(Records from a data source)
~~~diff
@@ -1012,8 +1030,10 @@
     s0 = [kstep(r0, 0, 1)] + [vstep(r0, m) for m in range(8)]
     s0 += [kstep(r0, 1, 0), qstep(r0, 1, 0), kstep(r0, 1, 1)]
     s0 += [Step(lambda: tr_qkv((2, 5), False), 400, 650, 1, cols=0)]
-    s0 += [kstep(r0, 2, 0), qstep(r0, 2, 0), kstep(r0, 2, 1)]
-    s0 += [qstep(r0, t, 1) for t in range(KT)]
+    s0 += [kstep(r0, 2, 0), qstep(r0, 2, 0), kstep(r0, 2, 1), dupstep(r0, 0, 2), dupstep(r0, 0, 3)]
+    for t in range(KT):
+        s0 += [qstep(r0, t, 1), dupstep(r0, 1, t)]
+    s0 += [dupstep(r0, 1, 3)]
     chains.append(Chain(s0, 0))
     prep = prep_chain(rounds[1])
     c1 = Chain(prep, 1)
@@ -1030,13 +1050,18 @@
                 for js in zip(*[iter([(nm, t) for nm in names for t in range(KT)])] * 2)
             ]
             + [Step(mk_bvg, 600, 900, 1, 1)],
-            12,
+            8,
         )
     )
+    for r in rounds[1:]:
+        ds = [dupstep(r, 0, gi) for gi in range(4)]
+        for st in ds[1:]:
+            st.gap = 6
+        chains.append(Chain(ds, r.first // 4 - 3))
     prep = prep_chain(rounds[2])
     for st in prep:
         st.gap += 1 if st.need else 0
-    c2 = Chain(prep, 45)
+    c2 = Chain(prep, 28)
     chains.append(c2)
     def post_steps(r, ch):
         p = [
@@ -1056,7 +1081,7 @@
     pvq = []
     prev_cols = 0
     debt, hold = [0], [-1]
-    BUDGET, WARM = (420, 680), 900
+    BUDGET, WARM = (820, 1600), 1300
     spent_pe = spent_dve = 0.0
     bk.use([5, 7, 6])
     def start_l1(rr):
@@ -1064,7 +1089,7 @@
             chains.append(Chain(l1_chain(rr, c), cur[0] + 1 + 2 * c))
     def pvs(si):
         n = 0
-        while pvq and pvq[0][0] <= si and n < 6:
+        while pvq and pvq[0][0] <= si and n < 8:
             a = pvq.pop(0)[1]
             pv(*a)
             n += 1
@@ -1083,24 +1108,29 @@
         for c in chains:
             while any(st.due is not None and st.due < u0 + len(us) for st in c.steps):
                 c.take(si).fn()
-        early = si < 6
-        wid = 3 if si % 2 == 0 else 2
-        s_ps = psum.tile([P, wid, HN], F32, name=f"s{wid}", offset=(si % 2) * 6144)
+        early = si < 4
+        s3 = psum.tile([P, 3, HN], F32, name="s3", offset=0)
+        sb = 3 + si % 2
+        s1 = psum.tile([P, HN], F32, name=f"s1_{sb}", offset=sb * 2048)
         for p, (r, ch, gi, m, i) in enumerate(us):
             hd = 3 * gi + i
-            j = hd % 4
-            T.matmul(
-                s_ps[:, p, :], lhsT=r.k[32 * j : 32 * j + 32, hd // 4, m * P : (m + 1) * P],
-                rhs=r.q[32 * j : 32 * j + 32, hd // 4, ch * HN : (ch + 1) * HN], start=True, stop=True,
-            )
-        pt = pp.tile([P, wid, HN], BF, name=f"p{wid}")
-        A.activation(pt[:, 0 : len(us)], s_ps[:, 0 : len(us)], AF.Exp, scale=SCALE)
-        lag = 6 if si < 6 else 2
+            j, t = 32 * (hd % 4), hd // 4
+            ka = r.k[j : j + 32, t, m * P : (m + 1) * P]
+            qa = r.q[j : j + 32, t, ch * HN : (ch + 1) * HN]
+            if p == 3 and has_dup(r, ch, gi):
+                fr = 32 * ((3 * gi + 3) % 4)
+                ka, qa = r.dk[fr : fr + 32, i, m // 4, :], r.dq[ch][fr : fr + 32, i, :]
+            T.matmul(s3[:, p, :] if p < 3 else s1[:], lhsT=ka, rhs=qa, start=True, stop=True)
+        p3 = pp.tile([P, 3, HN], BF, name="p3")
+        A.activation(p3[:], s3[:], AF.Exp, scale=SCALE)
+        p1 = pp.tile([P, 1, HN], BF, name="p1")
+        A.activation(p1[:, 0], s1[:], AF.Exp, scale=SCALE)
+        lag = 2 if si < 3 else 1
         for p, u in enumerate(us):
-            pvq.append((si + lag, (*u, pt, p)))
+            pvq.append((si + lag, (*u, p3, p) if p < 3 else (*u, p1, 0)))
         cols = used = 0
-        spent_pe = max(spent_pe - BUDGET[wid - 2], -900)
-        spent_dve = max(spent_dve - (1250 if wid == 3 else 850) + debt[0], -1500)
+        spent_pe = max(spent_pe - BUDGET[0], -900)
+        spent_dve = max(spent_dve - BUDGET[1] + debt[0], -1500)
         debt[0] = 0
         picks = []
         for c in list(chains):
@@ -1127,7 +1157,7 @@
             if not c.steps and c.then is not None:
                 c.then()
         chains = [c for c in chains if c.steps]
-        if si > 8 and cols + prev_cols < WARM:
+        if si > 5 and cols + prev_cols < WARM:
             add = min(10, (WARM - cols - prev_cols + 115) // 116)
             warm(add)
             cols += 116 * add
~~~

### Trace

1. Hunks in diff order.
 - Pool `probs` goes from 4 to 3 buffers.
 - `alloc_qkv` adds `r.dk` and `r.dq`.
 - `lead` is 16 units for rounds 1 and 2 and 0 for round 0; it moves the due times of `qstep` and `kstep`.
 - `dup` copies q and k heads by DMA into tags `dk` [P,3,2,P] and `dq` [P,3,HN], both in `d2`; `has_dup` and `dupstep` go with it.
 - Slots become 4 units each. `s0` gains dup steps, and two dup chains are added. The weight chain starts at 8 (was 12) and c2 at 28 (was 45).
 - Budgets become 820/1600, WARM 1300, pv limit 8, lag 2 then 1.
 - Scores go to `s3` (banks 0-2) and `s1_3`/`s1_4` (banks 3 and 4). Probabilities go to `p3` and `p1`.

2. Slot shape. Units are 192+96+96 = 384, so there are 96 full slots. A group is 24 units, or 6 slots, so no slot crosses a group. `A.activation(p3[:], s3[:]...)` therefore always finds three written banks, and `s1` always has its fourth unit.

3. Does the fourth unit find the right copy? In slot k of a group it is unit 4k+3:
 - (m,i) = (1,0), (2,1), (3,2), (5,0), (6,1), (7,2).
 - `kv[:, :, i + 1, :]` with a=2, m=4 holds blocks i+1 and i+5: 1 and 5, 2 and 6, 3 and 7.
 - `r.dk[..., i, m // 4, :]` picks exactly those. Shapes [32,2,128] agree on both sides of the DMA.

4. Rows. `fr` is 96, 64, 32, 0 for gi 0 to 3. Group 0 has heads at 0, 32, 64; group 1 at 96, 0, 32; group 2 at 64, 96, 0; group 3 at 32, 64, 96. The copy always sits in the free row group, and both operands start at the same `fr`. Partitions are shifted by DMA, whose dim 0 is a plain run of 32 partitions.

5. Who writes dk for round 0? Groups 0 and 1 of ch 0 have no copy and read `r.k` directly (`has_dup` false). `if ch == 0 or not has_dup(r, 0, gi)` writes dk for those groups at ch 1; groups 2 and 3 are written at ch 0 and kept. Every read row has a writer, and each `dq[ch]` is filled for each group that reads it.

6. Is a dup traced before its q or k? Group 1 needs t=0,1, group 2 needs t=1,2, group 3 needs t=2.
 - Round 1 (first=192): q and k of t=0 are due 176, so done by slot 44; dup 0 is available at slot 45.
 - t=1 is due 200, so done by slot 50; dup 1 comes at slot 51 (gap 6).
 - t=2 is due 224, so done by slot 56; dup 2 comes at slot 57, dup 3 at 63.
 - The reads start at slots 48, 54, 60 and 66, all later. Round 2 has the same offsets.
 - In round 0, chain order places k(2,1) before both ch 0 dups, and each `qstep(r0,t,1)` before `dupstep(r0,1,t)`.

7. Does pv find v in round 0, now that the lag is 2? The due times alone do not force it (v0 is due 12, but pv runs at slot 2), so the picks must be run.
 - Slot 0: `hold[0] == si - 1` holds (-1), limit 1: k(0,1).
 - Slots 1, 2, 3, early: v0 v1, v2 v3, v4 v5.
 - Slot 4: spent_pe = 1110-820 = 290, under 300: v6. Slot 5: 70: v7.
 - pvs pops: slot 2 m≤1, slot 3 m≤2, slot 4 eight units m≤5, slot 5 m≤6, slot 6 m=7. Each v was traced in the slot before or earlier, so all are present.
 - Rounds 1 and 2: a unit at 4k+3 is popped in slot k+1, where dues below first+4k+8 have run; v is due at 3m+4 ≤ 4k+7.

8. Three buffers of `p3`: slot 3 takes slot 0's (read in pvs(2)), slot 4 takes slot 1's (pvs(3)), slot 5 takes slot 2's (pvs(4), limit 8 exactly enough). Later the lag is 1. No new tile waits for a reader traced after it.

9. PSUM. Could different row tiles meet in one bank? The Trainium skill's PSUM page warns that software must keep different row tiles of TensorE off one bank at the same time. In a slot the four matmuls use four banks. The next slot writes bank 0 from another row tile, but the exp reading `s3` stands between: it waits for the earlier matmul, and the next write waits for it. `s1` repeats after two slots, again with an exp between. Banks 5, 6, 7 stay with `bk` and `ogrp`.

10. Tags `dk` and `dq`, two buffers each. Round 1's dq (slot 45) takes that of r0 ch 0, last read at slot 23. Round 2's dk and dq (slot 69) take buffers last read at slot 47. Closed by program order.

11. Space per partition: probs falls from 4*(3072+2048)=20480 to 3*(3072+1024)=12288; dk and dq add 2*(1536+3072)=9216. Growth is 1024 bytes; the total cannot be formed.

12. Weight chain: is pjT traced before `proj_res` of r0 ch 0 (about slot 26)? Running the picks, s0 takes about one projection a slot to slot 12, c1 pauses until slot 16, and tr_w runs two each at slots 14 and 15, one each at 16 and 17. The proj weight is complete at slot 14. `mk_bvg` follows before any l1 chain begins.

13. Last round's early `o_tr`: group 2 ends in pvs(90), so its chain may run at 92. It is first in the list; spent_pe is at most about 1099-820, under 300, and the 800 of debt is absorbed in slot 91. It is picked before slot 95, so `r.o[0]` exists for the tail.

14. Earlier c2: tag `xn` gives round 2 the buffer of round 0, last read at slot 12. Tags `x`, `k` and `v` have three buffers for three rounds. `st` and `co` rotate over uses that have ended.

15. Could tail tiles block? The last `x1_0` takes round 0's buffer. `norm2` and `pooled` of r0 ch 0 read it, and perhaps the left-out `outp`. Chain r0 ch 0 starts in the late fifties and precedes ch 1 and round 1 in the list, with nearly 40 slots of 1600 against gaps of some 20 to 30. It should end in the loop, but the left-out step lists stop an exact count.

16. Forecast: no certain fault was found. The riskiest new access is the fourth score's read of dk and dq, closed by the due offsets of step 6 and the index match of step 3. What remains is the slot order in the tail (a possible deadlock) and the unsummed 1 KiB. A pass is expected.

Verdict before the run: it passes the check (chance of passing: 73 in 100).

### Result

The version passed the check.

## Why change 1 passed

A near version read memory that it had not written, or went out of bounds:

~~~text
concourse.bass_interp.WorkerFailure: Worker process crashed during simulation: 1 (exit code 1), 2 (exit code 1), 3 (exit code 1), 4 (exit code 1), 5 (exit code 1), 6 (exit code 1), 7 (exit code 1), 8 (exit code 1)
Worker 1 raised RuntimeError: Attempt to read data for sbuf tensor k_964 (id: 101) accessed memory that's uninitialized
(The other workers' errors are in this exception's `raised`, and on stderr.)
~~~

- _Required action_
Whenever a line above includes "comes", copy it in full.

- _Exercise solution_
 - t=1 is due 200, so done by slot 50; dup 1 comes at slot 51 (gap 6).
 - t=2 is due 224, so done by slot 56; dup 2 comes at slot 57, dup 3 at 63.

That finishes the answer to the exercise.